Extracted data entries
+ + + + + + +
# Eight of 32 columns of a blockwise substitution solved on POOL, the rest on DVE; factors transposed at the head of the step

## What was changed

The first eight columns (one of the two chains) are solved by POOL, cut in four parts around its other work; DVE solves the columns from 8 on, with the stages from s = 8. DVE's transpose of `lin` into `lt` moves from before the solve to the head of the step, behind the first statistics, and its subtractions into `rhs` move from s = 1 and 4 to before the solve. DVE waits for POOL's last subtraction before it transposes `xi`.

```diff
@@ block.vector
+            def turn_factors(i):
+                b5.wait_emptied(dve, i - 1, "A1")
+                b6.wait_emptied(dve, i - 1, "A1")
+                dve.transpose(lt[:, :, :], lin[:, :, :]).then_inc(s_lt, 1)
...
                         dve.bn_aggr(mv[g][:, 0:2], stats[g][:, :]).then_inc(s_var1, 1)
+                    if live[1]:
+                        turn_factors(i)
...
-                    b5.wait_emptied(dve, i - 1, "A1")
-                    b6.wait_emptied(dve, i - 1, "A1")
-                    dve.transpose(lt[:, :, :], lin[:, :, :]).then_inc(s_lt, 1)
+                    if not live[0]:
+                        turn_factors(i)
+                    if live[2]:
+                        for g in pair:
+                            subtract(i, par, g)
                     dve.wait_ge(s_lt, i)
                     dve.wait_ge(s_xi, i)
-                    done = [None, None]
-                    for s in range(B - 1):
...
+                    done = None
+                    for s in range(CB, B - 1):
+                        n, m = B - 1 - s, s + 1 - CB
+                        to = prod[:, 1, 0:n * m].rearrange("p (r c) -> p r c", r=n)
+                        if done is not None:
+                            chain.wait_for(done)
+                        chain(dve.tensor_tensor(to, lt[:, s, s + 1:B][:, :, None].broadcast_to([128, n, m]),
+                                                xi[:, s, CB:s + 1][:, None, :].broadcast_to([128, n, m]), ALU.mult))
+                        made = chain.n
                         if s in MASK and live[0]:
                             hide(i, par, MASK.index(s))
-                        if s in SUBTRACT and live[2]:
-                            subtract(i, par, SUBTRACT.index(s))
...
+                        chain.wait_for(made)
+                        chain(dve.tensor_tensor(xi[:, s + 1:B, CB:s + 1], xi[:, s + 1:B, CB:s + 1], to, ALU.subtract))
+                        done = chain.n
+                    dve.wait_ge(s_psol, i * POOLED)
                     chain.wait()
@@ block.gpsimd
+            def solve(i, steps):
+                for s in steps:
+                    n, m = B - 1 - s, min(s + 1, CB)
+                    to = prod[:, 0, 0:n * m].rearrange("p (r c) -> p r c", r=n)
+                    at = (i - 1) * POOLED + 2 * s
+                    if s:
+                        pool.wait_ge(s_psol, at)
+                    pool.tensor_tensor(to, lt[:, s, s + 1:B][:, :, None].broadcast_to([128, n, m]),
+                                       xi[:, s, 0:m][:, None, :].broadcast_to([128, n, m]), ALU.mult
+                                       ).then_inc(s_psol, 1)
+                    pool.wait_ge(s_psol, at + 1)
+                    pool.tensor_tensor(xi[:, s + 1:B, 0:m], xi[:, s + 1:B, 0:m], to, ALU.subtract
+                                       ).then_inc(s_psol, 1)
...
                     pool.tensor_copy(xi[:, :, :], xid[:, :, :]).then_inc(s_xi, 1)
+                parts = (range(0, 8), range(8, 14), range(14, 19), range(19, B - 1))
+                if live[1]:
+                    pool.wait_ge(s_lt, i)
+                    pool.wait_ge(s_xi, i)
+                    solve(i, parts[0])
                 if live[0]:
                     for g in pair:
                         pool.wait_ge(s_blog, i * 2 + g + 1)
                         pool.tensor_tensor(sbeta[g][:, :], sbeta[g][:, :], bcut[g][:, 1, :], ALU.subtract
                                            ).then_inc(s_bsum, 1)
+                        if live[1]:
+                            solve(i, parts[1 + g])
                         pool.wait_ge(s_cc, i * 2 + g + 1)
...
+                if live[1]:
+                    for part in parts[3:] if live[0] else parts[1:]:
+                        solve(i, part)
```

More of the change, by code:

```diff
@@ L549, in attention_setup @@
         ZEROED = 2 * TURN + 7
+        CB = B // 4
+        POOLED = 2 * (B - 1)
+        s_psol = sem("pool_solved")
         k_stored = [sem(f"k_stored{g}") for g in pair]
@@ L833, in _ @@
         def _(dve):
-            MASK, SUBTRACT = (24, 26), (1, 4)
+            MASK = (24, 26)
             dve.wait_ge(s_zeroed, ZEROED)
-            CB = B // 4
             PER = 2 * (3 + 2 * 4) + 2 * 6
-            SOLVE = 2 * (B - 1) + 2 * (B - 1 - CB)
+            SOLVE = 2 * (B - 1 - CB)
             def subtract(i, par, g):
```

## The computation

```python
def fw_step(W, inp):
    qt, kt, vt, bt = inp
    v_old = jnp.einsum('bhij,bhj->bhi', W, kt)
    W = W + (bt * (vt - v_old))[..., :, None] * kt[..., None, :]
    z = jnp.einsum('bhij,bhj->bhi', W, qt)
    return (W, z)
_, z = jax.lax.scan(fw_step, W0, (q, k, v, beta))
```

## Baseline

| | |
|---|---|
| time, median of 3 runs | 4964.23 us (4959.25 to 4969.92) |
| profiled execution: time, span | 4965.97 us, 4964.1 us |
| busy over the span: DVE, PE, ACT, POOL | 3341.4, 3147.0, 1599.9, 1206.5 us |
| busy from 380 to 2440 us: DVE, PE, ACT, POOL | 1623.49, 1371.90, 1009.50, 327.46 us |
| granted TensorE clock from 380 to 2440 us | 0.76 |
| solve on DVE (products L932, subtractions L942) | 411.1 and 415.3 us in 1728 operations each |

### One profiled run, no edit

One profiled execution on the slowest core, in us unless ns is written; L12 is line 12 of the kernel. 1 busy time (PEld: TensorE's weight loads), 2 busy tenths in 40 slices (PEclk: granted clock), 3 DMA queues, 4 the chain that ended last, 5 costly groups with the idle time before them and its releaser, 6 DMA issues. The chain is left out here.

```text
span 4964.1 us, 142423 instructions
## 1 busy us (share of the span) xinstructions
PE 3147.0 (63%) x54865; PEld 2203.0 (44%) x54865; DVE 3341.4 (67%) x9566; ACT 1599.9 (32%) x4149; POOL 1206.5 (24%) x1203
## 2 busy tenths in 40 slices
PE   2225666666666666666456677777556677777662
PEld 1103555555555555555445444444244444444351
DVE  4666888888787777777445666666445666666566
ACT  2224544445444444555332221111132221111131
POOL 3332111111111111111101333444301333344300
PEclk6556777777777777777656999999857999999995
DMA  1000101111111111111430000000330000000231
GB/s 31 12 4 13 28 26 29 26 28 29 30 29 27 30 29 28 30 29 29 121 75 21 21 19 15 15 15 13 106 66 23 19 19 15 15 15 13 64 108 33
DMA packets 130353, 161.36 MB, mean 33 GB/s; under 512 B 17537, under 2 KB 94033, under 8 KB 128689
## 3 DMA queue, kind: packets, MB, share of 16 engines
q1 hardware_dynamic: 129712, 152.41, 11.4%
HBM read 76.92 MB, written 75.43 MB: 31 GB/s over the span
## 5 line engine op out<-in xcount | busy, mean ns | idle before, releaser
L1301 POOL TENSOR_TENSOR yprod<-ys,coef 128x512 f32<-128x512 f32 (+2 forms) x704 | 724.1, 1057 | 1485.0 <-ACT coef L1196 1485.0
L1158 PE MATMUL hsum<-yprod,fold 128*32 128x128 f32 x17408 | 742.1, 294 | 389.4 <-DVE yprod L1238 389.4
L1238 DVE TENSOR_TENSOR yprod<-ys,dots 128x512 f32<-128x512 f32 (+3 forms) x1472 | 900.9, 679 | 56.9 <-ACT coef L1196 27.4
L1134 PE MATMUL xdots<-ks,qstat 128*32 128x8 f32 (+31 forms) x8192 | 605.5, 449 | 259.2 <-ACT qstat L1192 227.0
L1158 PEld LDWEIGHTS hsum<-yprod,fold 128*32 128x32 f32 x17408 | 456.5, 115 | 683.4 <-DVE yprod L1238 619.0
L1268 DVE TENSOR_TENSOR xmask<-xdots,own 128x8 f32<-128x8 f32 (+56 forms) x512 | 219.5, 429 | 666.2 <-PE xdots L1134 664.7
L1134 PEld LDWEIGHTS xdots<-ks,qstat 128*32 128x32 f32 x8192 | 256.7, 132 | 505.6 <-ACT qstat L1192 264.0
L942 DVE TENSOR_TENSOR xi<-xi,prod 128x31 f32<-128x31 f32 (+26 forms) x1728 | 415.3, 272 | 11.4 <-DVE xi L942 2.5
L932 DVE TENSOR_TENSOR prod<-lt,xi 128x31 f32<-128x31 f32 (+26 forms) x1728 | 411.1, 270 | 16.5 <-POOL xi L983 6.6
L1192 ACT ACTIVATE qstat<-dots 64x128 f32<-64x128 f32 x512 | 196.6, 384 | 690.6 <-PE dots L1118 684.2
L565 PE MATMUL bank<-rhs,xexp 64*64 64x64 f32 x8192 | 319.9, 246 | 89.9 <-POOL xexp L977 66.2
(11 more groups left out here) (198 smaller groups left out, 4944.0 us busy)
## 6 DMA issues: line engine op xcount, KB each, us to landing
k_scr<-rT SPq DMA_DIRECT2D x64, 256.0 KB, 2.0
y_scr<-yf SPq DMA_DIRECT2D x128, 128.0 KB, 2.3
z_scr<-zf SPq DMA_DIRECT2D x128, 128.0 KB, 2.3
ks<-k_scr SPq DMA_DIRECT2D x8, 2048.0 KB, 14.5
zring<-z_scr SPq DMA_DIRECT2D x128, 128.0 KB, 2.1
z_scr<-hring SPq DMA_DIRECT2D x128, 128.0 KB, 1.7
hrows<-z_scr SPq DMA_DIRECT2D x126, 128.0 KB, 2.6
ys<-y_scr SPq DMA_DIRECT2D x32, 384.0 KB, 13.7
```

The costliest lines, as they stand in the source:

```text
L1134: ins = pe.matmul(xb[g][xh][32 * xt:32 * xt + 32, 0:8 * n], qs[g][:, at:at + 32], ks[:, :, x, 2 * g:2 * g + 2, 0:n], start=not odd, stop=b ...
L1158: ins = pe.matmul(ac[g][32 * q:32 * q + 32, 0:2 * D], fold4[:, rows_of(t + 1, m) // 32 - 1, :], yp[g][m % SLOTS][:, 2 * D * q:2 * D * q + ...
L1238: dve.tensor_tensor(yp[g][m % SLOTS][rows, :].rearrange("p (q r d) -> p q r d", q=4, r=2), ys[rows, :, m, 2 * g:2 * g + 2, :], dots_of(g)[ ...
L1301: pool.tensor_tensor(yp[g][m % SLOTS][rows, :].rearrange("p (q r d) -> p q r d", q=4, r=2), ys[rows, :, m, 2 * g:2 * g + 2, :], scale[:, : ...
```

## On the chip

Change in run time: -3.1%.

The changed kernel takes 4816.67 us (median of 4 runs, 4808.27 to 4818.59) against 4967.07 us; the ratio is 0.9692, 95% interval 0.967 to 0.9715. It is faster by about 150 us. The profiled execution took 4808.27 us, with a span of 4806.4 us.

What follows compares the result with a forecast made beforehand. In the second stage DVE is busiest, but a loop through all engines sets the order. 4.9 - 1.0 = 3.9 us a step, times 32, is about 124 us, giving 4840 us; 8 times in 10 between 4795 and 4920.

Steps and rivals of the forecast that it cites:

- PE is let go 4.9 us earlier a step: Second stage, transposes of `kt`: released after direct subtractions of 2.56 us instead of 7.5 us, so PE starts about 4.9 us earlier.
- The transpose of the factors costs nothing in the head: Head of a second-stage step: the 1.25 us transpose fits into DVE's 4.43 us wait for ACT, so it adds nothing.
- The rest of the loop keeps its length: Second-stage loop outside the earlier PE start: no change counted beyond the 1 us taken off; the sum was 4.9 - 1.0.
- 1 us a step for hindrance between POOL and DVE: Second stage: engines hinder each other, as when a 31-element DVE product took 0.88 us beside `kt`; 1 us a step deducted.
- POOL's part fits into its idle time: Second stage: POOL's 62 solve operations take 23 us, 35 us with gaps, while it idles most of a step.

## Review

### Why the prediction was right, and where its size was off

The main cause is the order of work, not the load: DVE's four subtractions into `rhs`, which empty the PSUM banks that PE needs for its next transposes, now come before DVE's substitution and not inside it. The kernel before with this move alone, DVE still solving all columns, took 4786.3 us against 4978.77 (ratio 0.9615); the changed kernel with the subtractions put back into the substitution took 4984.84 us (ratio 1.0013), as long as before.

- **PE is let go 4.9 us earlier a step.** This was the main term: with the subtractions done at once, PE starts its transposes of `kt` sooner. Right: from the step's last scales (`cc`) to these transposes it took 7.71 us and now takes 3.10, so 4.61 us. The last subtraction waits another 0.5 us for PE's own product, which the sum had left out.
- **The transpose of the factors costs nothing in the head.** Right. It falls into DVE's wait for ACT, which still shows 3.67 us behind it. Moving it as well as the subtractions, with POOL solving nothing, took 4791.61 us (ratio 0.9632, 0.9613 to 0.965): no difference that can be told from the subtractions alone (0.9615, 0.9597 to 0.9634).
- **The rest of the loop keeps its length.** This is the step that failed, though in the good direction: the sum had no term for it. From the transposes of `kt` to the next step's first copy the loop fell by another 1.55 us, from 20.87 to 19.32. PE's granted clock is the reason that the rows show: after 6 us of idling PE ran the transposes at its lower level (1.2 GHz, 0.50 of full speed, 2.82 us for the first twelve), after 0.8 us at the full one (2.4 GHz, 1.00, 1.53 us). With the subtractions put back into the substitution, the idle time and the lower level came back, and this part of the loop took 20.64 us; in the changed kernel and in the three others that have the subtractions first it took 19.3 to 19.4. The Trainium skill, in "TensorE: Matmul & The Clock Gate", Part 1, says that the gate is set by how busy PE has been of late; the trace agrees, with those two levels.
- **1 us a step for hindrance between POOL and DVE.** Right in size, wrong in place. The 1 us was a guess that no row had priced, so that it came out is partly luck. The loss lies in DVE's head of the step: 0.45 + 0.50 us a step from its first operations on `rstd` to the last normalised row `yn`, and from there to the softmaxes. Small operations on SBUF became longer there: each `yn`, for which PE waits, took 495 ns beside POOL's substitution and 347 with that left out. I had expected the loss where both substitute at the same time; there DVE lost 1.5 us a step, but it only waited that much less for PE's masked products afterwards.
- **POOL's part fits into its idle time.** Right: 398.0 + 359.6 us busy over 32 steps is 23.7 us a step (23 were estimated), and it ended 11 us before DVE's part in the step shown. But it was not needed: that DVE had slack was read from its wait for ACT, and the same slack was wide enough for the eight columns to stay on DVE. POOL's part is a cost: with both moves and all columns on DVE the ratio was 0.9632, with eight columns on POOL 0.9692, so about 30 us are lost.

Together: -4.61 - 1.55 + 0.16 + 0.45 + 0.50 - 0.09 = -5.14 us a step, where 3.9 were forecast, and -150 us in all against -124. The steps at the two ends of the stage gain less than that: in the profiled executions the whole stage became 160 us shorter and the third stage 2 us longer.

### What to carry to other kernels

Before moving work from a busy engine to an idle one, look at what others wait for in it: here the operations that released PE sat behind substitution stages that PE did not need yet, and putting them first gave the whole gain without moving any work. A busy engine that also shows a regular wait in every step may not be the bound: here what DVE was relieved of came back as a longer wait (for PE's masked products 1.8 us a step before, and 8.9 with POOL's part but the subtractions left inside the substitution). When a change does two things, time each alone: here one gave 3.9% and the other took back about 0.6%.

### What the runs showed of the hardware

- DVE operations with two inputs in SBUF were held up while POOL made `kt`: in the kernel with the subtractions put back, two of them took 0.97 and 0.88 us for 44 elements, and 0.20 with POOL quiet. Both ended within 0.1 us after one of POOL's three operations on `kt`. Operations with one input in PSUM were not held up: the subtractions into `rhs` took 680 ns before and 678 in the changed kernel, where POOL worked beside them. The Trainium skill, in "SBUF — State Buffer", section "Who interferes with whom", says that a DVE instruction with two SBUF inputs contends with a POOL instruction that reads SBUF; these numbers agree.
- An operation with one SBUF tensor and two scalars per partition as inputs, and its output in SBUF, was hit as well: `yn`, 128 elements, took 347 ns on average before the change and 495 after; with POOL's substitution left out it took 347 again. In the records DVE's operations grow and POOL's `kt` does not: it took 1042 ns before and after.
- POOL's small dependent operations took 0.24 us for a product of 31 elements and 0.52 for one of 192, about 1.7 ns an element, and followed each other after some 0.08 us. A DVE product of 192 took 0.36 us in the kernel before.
+ + + + + + +
EXERCISE | Please reply with an exact copy of the lines above, starting at the first and ending at the line that holds "## What was changed".

TASK OUTPUT |
# Eight of 32 columns of a blockwise substitution solved on POOL, the rest on DVE; factors transposed at the head of the step

## What was changed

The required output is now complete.